Source material:
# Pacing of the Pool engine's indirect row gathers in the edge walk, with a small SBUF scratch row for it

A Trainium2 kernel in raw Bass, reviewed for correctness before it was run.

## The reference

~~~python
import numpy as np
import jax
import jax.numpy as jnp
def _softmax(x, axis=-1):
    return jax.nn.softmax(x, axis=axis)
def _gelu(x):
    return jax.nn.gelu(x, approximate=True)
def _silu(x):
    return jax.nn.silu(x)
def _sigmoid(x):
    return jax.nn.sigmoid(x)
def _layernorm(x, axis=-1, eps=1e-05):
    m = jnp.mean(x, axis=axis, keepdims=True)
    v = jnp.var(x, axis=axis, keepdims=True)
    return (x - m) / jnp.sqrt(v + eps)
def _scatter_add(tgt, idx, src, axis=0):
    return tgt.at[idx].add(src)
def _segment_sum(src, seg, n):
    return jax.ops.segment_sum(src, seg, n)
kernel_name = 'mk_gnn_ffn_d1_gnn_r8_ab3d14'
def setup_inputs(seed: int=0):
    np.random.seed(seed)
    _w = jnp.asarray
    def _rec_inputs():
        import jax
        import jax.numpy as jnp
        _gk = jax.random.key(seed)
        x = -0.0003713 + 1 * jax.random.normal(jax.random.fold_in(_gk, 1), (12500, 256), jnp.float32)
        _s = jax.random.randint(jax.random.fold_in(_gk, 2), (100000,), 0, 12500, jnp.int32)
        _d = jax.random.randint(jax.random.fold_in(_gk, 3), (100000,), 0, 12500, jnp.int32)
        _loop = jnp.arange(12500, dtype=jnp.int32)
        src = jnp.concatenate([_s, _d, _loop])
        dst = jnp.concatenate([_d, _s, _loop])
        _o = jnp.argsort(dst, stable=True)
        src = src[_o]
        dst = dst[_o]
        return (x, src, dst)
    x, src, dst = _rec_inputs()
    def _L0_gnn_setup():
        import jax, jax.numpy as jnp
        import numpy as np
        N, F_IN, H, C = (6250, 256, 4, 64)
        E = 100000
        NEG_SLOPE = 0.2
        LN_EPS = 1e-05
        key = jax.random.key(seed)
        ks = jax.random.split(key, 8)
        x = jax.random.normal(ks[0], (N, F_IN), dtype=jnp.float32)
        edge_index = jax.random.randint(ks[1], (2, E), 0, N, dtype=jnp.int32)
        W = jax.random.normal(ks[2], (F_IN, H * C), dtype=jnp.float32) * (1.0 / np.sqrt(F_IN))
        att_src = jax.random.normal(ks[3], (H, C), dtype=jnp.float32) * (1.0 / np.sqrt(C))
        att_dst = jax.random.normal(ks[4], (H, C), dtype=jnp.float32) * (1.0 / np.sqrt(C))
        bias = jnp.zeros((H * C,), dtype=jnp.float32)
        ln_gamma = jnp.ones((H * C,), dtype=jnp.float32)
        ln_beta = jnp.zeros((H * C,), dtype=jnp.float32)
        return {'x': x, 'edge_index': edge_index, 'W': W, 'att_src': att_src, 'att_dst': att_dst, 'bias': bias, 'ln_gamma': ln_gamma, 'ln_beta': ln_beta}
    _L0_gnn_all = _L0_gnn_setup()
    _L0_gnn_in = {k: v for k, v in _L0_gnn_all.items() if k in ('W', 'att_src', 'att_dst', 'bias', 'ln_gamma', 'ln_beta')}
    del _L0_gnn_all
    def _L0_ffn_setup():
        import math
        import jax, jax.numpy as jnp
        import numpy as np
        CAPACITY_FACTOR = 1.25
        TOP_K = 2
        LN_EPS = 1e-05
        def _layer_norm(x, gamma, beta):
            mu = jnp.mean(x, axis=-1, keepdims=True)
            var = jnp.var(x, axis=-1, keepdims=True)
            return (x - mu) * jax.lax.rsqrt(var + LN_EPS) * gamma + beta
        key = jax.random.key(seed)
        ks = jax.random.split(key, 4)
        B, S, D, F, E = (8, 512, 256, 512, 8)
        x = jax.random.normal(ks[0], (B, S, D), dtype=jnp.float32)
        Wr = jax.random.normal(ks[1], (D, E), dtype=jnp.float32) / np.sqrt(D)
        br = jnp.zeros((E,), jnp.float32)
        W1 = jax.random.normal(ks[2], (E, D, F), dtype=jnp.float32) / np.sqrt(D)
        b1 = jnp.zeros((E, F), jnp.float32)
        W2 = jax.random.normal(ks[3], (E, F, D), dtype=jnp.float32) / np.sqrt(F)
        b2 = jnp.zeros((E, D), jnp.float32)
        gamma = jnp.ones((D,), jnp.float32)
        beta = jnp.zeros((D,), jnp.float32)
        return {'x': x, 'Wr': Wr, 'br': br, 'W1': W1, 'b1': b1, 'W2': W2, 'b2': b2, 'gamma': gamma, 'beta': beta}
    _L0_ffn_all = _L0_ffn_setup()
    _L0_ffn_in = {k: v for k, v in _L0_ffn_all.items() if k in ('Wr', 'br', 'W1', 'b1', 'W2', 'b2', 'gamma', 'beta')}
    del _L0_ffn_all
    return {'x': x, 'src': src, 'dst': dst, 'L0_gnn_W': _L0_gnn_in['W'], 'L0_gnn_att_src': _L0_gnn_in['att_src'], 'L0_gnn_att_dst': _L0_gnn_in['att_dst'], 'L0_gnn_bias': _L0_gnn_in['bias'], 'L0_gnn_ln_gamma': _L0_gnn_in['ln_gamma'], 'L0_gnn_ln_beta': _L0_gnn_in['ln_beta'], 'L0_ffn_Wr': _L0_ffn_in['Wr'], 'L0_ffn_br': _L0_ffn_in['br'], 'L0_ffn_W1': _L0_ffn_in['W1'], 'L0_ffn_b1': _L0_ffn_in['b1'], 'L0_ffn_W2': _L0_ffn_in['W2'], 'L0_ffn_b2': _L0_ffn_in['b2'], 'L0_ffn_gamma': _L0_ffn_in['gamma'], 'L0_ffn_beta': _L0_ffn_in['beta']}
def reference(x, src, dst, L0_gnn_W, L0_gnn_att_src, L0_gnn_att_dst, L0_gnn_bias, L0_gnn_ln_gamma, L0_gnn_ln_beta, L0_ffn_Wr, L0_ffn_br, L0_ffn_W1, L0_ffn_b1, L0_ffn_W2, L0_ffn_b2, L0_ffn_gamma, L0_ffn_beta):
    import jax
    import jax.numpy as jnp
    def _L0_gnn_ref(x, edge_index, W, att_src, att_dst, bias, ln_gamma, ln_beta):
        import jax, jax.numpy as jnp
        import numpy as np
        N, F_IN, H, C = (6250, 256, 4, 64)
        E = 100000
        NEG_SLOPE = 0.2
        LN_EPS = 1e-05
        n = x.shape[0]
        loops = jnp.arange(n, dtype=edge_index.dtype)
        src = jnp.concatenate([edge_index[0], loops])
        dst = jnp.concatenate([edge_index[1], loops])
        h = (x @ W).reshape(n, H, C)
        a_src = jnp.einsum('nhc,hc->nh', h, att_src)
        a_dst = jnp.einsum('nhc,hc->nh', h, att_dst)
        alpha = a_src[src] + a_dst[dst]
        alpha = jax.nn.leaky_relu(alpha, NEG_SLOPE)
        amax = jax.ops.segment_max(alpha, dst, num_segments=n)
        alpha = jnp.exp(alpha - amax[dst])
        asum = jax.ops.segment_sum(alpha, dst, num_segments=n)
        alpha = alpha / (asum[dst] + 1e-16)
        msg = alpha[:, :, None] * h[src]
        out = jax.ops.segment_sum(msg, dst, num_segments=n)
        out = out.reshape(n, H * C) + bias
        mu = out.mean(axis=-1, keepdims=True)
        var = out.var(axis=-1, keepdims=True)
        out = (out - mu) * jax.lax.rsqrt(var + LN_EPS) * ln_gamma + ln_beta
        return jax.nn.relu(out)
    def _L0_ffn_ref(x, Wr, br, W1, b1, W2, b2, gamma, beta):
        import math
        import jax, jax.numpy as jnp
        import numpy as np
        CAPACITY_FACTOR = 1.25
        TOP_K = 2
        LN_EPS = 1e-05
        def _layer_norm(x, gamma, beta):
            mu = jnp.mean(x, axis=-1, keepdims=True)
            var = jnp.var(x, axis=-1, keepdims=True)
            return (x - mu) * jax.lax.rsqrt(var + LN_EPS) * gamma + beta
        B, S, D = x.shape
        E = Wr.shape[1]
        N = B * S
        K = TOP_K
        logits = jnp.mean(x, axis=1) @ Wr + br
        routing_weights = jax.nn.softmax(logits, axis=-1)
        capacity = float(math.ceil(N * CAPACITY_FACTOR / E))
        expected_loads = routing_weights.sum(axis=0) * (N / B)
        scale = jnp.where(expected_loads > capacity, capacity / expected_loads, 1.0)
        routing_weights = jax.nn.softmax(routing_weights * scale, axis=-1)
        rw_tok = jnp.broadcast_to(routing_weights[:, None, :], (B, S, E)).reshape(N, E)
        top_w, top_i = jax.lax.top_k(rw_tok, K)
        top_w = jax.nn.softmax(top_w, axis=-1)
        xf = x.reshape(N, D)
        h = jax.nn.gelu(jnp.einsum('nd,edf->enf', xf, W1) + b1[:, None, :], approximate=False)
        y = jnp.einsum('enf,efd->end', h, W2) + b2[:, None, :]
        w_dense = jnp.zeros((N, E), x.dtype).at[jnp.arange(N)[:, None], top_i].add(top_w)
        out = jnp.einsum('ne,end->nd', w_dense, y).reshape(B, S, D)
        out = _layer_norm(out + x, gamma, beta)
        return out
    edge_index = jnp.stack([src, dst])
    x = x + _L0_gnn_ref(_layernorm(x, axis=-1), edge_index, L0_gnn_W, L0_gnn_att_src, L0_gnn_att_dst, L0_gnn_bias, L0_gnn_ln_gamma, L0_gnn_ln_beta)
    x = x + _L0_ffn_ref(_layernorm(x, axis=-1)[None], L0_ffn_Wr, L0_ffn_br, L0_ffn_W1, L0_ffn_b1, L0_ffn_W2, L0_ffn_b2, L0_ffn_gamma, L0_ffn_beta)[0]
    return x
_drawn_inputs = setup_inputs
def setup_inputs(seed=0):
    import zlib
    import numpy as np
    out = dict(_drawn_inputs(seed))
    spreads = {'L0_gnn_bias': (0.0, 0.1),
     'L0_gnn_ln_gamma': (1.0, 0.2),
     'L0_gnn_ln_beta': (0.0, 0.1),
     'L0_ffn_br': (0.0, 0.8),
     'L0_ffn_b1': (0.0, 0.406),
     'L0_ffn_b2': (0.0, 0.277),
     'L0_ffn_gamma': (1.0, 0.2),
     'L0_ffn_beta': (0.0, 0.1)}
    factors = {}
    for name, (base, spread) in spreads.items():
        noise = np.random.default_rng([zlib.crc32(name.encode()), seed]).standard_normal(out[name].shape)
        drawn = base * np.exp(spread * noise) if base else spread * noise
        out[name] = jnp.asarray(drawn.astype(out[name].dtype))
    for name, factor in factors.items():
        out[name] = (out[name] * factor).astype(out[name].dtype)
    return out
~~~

What the task asks: Where in the records does the string "factors" appear? Copy every line that has it.

Response area:
    factors = {}
    for name, factor in factors.items():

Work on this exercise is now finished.